Find the word "xcount" in the records and copy every line where it occurs.

*Recorded data*:
__________________________________________________

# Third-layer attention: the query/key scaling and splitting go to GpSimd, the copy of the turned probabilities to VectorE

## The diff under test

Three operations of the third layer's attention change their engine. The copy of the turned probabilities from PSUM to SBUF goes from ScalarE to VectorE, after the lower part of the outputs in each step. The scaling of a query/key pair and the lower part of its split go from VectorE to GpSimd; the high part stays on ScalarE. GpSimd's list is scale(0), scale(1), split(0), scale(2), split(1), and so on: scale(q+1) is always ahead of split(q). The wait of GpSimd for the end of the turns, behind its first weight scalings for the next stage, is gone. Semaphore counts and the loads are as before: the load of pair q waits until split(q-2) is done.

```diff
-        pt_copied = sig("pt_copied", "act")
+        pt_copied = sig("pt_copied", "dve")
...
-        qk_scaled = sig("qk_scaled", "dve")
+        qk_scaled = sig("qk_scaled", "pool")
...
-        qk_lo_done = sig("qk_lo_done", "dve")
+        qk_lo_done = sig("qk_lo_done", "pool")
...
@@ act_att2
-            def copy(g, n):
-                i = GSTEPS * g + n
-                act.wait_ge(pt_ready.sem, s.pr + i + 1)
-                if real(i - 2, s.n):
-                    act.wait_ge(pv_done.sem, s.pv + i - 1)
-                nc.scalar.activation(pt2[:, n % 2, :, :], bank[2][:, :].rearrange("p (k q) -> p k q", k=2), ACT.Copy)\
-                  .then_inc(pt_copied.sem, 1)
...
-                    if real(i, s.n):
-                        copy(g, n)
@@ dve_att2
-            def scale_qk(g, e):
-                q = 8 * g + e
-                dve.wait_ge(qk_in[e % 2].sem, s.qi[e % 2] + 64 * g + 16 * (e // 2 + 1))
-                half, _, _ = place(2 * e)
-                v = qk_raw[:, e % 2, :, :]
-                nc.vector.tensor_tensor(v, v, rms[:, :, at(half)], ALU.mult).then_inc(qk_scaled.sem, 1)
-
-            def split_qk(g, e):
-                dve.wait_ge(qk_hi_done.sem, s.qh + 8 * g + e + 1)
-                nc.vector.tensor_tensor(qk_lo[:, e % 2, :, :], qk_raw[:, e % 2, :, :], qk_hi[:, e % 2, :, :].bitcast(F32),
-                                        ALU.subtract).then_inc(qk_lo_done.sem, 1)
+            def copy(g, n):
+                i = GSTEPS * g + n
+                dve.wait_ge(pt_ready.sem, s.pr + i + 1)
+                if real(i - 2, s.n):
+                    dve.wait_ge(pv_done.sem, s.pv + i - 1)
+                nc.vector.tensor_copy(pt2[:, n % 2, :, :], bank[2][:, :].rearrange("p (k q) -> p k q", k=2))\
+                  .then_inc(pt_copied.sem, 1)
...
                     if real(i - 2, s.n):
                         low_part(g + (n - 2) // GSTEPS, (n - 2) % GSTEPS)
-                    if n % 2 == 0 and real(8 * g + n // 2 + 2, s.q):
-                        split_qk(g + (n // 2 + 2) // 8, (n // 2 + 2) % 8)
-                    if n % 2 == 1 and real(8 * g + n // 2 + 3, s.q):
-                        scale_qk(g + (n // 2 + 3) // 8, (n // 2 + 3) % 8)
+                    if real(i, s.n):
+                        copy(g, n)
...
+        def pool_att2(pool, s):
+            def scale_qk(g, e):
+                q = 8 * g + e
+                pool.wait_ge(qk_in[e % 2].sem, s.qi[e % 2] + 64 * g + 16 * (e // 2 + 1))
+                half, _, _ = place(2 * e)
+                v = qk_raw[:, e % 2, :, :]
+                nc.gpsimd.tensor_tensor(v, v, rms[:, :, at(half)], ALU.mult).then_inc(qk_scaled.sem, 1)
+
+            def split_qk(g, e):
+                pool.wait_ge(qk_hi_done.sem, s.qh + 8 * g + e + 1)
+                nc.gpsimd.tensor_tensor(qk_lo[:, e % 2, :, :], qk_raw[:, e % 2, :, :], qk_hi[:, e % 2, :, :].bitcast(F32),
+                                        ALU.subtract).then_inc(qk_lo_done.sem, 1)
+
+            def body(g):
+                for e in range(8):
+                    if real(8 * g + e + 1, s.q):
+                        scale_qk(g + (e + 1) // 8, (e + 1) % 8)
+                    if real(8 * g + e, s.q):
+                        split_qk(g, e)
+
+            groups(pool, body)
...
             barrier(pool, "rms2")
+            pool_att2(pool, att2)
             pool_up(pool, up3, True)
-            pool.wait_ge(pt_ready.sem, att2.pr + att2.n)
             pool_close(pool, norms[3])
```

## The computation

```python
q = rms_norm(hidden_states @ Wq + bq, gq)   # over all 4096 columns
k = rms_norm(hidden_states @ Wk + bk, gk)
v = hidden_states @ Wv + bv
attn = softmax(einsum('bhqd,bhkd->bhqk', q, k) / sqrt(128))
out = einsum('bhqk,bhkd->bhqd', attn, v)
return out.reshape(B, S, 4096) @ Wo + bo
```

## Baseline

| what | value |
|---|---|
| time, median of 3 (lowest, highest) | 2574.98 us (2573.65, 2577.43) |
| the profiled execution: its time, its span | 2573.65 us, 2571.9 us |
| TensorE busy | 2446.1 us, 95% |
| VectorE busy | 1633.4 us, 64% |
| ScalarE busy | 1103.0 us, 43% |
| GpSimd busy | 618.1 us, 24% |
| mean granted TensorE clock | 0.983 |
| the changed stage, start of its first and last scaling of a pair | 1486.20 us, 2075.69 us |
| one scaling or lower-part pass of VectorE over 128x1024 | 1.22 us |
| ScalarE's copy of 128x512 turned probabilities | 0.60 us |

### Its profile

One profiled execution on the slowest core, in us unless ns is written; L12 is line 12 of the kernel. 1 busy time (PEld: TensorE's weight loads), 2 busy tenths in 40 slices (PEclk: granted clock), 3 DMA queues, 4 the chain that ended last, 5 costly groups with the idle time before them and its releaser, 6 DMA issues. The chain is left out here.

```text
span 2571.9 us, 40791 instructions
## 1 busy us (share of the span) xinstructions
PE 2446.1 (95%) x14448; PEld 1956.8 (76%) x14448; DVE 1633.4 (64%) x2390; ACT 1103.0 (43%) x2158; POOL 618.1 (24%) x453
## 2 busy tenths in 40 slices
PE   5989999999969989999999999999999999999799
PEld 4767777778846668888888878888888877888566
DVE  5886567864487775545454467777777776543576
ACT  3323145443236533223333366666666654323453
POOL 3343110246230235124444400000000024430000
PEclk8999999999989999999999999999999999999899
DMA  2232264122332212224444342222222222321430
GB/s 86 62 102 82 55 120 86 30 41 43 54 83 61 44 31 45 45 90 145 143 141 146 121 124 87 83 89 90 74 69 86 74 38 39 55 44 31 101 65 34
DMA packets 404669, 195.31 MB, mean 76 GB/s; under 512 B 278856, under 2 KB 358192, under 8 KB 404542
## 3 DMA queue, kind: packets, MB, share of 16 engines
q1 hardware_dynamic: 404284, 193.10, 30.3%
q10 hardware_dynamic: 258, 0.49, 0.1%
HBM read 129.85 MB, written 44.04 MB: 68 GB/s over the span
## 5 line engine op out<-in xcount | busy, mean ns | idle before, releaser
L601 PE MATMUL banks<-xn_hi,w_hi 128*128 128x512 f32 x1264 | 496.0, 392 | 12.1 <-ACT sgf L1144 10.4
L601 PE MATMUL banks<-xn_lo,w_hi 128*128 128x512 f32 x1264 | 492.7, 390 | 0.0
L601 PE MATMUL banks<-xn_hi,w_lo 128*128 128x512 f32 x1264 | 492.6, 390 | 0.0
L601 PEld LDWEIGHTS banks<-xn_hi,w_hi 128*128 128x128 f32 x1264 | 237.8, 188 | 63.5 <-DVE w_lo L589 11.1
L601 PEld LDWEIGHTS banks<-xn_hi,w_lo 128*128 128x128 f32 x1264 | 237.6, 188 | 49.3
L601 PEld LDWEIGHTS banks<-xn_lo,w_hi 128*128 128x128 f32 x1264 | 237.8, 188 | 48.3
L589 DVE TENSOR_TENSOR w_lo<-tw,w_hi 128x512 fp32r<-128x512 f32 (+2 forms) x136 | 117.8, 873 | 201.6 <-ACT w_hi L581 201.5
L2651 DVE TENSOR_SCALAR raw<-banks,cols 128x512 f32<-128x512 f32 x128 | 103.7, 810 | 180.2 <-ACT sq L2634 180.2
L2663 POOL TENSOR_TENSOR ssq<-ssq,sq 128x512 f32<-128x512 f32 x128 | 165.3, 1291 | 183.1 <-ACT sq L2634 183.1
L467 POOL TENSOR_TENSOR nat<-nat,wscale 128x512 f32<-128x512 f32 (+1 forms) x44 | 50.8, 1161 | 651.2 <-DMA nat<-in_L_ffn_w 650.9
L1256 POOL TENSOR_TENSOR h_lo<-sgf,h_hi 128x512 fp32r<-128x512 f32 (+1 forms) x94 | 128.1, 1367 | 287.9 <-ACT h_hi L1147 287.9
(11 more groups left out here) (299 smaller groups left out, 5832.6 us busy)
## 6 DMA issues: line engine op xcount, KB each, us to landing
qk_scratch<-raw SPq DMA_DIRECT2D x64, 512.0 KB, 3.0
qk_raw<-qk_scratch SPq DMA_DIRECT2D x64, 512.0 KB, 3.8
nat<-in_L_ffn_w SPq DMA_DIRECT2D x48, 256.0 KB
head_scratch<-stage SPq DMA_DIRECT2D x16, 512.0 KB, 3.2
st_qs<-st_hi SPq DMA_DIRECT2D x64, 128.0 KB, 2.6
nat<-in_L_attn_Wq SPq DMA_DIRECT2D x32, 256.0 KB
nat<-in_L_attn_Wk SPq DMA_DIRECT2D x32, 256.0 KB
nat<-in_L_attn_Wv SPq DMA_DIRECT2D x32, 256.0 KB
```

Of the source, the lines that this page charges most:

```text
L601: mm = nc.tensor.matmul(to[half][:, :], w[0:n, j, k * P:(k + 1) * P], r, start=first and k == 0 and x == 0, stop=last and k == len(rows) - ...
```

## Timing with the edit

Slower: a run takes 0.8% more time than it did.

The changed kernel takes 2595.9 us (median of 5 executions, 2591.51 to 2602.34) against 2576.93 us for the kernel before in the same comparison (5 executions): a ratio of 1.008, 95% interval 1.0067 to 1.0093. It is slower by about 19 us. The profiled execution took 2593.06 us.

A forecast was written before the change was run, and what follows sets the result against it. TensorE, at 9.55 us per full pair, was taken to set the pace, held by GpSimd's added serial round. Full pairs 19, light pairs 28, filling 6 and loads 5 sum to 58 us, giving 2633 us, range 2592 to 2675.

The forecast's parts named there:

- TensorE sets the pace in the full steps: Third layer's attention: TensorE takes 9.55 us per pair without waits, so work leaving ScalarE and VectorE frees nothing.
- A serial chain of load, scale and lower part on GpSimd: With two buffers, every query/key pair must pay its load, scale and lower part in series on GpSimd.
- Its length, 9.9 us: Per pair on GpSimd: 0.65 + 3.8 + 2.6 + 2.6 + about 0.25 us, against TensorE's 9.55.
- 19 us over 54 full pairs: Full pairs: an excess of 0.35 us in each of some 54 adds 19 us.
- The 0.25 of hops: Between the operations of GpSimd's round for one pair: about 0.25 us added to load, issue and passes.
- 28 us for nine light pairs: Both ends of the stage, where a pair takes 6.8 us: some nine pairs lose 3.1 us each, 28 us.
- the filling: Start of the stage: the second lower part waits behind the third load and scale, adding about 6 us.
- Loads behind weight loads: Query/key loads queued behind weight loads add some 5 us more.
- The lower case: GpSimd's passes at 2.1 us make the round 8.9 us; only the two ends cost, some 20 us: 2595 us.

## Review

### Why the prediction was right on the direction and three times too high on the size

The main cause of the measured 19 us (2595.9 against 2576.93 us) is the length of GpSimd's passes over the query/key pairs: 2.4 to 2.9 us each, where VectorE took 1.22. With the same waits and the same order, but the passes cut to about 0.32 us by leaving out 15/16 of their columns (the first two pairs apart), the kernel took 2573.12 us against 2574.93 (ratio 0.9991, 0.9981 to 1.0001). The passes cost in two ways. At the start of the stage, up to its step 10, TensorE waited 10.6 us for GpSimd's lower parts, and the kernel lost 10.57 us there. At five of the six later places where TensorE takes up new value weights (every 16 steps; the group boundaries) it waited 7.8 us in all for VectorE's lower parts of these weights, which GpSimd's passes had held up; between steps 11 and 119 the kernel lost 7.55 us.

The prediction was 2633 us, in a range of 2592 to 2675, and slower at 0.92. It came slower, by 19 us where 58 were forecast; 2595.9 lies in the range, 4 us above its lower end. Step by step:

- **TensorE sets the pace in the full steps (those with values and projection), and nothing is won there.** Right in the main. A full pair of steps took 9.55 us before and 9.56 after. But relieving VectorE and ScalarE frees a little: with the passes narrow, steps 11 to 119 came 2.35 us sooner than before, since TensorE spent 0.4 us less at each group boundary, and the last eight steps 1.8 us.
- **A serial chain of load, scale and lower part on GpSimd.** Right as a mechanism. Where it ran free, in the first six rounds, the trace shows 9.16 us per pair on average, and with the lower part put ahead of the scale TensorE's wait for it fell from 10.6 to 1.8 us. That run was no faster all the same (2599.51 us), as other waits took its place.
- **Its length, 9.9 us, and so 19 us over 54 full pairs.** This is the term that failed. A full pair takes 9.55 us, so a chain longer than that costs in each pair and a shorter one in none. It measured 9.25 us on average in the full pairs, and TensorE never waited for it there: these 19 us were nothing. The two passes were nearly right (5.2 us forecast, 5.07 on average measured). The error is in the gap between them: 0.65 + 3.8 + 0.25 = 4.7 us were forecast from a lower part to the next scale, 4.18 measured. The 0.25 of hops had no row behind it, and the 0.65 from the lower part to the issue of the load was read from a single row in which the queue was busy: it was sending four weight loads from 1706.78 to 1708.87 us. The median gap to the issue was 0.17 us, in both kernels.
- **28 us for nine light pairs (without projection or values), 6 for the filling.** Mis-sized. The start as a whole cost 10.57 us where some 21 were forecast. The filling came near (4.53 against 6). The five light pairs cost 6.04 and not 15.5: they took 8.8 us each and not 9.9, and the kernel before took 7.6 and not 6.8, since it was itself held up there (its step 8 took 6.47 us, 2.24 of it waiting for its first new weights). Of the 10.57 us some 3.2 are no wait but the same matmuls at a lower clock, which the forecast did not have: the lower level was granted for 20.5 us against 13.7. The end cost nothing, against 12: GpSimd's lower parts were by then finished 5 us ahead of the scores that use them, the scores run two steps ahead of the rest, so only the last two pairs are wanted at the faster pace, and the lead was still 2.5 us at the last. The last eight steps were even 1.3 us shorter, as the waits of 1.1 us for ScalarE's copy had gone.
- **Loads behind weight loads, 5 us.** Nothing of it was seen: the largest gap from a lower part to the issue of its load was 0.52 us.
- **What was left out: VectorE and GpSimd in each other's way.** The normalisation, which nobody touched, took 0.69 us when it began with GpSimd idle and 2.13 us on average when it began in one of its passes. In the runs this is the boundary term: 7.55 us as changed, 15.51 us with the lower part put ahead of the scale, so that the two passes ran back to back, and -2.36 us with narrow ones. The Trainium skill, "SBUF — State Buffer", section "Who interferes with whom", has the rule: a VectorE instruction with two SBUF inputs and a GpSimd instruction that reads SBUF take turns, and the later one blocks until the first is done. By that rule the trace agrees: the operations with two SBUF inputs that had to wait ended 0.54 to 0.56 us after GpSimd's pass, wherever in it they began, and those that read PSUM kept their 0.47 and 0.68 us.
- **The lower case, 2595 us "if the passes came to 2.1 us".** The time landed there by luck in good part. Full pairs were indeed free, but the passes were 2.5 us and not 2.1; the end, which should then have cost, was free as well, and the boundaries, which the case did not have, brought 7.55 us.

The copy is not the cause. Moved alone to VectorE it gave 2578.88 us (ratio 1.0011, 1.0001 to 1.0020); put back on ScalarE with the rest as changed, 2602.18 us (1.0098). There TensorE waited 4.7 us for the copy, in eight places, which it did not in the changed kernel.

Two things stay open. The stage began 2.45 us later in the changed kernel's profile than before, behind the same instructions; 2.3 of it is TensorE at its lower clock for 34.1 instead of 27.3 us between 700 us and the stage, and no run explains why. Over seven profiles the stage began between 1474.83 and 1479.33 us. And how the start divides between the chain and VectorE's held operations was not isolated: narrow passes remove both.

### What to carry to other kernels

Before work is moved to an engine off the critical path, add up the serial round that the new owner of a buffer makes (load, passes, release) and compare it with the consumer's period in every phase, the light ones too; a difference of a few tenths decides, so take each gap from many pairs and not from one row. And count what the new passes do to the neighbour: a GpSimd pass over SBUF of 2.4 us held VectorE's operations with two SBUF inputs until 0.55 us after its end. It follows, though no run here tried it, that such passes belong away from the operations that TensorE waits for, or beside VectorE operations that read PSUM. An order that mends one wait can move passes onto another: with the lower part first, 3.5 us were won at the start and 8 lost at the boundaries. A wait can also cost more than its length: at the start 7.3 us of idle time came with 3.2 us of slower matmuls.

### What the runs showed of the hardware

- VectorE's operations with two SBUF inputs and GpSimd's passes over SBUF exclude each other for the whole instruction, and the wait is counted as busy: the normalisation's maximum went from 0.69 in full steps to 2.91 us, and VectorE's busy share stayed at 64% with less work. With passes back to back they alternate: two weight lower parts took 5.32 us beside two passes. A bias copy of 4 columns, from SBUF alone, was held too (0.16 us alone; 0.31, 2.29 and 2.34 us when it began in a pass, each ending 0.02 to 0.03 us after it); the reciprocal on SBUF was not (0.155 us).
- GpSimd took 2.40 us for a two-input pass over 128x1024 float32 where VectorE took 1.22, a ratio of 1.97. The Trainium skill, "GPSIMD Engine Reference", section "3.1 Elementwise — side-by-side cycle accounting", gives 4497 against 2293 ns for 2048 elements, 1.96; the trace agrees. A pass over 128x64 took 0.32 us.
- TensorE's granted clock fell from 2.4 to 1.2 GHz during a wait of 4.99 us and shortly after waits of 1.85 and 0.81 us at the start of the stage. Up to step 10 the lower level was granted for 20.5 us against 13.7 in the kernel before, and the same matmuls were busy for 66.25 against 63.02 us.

__________________________________________________

*Solution to this exercise*:
## 5 line engine op out<-in xcount | busy, mean ns | idle before, releaser
## 6 DMA issues: line engine op xcount, KB each, us to landing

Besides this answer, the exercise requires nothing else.